◆ Exercise requirements: Each line starting at the one that contains "ahead, and the body is reordered." and ending at the one that contains "2. Does dictionary" must be returned exactly, and the rest of the listing is left out.

======== Material for this exercise

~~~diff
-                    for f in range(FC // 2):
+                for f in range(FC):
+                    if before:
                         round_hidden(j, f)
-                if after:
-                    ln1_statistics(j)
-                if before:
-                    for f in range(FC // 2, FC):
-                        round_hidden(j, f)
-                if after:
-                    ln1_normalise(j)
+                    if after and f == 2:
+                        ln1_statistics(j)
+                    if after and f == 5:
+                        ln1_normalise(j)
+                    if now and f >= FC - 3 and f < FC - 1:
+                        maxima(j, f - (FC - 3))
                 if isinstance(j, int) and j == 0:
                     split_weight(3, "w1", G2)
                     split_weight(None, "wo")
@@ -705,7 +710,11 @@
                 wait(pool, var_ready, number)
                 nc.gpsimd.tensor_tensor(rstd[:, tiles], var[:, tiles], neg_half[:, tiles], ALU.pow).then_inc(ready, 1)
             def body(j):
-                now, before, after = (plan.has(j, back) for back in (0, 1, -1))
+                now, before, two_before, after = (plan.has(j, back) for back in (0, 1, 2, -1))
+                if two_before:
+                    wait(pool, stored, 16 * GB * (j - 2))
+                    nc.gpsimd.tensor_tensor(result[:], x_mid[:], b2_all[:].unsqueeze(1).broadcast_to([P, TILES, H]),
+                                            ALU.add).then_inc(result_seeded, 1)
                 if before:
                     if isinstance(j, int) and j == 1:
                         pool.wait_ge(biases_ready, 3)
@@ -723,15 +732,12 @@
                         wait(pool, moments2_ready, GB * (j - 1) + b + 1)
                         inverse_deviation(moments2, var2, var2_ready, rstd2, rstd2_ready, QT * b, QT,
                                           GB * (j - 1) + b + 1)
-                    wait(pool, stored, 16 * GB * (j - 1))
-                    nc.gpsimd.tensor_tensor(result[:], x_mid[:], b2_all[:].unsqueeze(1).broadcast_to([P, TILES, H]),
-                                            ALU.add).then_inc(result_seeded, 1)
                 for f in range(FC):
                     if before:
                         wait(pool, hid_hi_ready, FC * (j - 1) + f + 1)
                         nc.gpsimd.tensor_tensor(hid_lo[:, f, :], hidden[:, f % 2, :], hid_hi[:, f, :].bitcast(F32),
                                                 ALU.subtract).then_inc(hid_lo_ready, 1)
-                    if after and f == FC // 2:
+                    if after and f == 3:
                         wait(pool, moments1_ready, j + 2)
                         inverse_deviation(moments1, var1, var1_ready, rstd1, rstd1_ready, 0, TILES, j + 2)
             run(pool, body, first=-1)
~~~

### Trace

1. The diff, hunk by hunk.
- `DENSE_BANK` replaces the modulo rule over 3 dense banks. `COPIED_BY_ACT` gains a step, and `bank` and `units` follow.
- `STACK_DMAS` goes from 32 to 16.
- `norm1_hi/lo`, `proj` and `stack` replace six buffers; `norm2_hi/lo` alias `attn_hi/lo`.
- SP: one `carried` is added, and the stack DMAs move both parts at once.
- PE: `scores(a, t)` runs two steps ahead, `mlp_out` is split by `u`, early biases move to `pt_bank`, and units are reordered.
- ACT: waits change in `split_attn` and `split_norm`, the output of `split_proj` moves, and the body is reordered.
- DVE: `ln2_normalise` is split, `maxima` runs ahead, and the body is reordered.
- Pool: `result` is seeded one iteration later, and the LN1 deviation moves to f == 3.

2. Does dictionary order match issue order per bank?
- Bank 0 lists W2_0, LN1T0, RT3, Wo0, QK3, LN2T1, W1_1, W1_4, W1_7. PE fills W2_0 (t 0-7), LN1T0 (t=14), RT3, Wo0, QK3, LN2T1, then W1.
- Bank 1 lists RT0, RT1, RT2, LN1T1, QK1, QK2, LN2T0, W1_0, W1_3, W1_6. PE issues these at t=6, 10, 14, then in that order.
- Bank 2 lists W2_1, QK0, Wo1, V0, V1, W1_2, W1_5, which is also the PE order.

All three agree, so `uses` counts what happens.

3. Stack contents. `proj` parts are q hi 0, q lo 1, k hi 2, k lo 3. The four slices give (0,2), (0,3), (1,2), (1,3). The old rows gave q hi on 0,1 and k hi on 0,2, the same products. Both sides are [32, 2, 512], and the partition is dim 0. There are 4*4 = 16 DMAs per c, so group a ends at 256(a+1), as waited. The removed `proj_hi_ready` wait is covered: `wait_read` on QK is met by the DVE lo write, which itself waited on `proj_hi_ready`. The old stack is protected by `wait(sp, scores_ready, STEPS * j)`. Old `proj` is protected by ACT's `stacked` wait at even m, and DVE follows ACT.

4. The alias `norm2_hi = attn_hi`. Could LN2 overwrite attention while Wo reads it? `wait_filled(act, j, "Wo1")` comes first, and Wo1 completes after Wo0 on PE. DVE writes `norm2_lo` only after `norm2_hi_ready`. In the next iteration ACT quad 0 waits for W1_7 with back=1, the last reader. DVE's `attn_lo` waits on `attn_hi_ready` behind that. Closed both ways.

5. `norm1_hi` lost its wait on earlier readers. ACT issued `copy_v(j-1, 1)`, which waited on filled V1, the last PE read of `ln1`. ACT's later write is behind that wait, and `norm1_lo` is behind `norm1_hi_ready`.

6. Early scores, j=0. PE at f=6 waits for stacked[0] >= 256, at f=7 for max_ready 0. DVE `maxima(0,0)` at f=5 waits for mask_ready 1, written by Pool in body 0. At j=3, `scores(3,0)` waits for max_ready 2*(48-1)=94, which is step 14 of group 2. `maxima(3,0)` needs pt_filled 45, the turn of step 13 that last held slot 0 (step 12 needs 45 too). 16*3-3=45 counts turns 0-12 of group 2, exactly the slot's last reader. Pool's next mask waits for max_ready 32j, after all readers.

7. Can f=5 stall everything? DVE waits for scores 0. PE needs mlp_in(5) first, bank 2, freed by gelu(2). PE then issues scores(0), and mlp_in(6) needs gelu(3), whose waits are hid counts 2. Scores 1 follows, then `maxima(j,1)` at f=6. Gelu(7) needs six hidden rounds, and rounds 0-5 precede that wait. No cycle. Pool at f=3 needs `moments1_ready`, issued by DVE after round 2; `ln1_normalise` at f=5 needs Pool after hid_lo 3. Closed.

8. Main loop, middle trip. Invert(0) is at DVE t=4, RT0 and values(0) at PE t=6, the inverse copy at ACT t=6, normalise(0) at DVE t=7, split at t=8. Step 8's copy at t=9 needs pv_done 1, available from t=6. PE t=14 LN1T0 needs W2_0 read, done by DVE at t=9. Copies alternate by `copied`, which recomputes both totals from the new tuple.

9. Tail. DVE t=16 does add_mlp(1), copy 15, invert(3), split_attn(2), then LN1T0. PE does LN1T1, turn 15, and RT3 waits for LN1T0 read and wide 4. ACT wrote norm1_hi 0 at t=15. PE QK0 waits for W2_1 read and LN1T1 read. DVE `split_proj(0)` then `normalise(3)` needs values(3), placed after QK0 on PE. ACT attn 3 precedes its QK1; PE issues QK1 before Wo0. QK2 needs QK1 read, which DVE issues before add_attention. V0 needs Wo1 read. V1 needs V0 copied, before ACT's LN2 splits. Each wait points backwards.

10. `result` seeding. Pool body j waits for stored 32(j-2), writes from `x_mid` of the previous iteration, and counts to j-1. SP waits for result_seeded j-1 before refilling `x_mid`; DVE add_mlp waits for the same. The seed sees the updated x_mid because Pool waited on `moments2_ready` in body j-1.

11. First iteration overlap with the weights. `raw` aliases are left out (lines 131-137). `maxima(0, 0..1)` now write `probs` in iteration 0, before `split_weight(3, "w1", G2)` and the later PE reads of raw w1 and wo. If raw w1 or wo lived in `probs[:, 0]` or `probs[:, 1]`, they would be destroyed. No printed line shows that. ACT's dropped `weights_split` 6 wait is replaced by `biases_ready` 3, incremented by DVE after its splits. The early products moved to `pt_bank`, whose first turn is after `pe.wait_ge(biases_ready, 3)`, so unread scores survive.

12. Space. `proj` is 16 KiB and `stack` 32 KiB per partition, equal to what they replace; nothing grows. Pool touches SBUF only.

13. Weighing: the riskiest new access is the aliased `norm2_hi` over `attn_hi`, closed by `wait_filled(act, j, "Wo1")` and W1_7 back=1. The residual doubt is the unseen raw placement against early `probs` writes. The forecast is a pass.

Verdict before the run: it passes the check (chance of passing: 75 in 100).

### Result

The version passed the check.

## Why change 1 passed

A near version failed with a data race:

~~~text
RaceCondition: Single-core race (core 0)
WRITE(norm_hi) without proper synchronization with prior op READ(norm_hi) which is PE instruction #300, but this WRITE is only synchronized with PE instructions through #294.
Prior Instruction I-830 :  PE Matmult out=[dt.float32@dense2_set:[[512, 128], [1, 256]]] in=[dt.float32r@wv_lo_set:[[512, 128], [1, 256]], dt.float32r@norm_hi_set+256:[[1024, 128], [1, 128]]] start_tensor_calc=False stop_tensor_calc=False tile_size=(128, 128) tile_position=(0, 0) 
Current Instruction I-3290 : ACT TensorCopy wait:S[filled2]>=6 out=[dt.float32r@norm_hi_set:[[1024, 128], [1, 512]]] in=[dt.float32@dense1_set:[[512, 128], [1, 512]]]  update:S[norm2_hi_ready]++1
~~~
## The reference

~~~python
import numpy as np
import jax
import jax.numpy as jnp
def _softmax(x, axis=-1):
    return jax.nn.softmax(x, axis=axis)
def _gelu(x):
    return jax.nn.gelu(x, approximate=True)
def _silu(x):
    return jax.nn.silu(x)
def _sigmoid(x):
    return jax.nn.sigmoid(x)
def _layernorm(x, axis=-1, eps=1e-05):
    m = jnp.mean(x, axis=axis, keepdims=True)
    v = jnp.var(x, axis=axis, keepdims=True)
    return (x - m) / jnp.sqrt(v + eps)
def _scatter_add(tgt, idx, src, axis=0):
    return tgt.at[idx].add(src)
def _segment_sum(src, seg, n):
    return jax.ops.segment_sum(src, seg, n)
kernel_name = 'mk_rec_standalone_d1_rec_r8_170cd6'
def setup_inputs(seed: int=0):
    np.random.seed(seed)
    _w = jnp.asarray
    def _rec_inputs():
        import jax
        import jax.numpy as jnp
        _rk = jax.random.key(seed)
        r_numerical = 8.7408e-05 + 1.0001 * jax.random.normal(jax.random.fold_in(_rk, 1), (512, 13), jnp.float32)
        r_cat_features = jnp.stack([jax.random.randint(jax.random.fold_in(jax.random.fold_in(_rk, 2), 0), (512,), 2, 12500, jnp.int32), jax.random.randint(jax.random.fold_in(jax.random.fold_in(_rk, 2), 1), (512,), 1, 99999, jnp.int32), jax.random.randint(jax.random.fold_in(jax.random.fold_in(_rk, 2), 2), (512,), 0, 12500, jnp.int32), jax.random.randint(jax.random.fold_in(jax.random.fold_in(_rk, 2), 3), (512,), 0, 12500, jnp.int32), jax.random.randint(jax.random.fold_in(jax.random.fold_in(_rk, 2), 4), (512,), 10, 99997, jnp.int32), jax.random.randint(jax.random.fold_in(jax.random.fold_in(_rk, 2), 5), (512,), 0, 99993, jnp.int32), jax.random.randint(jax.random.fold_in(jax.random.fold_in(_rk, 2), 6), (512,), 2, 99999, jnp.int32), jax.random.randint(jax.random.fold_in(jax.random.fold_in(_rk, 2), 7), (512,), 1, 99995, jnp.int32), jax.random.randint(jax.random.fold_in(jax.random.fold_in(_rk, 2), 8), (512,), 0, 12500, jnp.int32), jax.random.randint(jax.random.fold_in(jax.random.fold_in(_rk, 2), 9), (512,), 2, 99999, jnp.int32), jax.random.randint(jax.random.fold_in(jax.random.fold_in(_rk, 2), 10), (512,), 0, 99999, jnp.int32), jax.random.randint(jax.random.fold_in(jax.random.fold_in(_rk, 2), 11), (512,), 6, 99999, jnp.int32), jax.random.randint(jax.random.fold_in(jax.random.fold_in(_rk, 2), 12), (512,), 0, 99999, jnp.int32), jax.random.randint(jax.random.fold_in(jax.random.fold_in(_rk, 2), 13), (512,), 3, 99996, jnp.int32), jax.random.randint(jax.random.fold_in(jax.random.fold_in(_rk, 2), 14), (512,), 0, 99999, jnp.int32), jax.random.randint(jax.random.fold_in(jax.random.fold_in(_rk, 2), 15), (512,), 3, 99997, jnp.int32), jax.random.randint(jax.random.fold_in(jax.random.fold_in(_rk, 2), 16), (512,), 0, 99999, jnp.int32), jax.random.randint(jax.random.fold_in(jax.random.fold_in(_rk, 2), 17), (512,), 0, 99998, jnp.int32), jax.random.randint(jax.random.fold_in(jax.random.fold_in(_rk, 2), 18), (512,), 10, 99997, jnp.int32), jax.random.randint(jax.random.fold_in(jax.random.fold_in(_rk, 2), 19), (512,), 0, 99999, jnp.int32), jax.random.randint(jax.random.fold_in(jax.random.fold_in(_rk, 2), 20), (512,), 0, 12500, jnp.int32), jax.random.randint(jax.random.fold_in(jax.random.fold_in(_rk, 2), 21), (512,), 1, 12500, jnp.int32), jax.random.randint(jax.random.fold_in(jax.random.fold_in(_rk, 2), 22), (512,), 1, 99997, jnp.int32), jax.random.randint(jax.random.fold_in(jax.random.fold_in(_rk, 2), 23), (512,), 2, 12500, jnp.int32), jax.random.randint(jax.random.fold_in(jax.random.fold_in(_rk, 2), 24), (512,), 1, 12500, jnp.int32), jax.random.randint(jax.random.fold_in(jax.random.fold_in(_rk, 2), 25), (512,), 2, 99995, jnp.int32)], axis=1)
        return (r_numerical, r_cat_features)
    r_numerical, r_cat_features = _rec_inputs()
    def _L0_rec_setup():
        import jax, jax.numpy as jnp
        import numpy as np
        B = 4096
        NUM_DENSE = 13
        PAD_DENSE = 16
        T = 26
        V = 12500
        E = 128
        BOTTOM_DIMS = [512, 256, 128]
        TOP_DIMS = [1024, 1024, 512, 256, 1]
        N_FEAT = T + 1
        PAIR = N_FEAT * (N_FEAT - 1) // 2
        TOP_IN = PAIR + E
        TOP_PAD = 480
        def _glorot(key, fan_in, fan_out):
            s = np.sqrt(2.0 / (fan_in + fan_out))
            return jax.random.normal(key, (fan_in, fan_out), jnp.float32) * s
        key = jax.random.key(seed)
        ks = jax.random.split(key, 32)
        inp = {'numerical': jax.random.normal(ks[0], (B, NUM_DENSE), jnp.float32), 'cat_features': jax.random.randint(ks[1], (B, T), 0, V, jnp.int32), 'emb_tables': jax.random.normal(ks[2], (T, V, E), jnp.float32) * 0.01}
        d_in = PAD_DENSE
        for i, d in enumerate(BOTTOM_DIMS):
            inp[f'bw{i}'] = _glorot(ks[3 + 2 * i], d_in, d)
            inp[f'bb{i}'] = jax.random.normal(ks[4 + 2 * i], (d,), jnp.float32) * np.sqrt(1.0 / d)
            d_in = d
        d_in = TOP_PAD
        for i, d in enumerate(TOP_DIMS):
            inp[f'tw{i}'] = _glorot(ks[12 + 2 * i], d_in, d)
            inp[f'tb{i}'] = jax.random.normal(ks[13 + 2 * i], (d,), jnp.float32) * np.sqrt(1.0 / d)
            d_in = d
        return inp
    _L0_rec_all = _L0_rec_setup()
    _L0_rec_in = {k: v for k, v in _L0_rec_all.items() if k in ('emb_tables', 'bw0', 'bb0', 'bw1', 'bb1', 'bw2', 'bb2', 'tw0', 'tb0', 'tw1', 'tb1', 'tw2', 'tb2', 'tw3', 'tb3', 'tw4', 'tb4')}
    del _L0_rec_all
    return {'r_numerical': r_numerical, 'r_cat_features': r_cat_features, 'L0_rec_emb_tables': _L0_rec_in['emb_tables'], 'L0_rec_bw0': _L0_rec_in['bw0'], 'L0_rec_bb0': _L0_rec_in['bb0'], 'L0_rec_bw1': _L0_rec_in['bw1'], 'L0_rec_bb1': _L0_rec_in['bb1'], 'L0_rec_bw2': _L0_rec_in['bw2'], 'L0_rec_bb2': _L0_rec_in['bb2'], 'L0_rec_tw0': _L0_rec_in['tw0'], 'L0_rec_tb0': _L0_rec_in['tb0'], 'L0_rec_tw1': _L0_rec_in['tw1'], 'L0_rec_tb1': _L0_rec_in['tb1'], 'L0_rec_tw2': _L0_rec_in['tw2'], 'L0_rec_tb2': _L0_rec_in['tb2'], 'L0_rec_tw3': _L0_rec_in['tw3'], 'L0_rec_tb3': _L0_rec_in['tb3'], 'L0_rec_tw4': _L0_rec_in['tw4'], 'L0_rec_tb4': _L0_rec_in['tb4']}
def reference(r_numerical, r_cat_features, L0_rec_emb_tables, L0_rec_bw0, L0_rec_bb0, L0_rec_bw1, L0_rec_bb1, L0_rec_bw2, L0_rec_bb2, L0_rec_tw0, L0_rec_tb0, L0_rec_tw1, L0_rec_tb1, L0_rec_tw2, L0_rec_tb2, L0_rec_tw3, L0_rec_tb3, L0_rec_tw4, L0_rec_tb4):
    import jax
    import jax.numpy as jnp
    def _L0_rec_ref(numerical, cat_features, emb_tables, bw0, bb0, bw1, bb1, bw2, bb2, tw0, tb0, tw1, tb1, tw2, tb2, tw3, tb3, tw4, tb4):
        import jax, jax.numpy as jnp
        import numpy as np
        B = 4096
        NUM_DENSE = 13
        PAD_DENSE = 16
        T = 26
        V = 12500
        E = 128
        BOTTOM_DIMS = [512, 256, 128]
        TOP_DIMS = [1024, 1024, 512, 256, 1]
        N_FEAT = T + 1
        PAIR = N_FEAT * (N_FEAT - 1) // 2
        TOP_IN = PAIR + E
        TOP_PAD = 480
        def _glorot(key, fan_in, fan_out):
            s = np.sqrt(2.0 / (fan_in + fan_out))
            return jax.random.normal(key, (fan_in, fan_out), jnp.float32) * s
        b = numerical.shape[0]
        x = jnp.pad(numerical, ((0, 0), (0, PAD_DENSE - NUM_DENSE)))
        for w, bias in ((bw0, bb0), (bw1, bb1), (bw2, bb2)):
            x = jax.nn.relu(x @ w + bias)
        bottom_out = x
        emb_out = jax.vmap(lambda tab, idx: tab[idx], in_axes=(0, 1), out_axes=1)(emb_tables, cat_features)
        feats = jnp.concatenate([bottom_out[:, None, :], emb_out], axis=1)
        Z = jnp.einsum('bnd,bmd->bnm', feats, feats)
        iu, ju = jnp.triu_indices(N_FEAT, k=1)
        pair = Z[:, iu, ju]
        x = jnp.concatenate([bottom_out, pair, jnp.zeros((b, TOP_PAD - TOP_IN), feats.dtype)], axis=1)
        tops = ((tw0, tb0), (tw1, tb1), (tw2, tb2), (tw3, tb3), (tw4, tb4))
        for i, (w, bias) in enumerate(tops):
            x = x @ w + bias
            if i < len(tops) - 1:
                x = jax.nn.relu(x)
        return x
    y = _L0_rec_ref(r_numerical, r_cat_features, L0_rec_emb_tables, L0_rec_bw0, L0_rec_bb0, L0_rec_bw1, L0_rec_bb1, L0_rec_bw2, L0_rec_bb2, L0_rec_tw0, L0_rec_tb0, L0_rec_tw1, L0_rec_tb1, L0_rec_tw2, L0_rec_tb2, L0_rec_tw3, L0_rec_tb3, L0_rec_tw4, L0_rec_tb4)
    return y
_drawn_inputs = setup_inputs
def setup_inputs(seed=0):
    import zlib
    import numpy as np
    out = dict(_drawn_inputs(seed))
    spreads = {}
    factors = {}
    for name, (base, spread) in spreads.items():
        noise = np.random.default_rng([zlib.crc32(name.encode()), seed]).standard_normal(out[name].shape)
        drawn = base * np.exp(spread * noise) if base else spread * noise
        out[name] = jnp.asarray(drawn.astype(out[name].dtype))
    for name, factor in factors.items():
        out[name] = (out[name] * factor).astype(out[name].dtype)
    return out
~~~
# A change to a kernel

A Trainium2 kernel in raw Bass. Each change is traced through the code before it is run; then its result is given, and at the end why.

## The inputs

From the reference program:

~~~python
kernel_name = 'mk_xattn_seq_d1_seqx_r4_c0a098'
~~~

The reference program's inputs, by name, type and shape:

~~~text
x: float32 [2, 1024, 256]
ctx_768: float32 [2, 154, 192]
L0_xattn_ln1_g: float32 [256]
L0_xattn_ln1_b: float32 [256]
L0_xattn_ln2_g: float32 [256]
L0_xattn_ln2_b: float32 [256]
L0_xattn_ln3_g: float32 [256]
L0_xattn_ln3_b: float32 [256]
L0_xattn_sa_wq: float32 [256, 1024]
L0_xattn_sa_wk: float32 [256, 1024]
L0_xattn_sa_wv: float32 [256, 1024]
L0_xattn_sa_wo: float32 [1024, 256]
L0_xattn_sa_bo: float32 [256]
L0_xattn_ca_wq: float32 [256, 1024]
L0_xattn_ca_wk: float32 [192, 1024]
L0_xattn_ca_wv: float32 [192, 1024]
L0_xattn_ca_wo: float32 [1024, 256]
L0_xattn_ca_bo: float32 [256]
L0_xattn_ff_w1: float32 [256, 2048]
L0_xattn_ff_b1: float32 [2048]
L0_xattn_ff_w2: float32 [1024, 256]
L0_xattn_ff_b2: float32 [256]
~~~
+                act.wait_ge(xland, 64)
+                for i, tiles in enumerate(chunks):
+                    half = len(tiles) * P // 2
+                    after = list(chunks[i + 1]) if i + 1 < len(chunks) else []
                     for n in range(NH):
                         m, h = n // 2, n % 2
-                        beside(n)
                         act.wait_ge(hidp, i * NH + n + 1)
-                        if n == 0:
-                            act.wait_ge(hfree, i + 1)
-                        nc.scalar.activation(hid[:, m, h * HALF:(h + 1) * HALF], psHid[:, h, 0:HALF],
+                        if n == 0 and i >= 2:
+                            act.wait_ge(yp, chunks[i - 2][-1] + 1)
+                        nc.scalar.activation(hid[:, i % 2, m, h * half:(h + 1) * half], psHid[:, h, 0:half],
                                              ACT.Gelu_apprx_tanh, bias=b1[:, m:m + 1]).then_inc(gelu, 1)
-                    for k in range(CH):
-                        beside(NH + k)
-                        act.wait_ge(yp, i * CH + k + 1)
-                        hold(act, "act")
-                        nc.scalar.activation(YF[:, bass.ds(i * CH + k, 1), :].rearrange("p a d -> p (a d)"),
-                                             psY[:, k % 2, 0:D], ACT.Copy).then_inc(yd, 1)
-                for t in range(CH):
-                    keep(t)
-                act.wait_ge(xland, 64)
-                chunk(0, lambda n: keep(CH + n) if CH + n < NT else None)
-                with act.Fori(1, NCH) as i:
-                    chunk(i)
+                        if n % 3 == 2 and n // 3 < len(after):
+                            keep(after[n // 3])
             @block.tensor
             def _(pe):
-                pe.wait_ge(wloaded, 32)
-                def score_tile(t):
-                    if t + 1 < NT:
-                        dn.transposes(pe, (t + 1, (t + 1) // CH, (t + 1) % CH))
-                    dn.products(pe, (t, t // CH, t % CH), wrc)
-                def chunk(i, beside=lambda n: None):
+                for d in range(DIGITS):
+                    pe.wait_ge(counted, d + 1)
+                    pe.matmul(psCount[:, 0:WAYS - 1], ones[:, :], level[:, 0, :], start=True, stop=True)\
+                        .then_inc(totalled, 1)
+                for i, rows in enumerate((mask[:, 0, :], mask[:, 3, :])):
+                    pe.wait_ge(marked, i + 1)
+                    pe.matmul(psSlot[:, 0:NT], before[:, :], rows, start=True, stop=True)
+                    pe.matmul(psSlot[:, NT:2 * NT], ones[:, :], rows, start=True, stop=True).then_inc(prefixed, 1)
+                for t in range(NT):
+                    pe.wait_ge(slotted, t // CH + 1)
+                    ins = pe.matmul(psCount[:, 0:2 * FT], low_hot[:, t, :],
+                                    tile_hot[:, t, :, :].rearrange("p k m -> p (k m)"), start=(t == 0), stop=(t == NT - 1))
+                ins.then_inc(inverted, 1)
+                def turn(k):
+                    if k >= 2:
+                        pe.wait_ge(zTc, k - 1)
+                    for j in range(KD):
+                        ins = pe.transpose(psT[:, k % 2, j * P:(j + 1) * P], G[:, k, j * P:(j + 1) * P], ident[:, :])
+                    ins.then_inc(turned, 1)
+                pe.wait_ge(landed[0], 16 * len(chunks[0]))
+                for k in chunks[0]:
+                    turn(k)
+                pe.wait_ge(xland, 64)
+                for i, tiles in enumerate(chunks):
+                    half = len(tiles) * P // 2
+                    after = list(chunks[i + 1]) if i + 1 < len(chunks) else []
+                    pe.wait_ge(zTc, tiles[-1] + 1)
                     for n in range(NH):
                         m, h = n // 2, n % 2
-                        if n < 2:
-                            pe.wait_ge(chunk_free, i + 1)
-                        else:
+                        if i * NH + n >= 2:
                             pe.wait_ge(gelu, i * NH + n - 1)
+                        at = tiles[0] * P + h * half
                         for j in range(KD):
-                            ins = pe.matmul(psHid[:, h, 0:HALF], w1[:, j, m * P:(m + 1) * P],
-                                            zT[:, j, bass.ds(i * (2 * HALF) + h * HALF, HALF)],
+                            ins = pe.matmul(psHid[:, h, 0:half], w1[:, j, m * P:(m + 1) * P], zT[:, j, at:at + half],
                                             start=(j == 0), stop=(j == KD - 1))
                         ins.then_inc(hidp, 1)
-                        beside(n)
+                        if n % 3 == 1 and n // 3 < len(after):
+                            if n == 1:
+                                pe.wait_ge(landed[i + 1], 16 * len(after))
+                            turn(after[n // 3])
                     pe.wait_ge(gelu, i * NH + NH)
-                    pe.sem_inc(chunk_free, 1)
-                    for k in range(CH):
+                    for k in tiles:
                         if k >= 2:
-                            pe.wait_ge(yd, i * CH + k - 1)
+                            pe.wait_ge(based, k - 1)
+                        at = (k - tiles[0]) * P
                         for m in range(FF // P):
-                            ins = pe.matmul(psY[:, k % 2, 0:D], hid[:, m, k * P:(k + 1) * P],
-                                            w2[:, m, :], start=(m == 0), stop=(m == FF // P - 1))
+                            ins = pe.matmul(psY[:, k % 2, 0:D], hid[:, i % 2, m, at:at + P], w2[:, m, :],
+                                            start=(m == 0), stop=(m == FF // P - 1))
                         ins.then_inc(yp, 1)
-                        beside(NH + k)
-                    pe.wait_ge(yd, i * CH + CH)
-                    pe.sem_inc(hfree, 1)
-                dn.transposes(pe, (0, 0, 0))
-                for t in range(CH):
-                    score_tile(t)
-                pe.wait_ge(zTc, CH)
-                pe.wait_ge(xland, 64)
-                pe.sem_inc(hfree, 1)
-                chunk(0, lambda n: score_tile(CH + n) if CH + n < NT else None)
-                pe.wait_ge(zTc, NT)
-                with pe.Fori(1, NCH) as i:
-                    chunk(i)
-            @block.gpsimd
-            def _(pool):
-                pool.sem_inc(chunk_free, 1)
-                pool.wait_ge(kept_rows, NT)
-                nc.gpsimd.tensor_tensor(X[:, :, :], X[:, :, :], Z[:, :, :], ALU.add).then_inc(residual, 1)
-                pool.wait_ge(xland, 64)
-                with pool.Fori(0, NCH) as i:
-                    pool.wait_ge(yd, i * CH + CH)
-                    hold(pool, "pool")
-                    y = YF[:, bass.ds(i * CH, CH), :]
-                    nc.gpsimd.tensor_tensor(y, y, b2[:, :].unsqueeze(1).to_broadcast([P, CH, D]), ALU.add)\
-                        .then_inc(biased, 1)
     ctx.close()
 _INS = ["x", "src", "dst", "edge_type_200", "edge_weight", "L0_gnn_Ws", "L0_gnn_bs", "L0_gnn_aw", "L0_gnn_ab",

================

◆ Expected answer:
- DVE: `ln2_normalise` is split, `maxima` runs ahead, and the body is reordered.
- Pool: `result` is seeded one iteration later, and the LN1 deviation moves to f == 3.

2. Does dictionary order match issue order per bank?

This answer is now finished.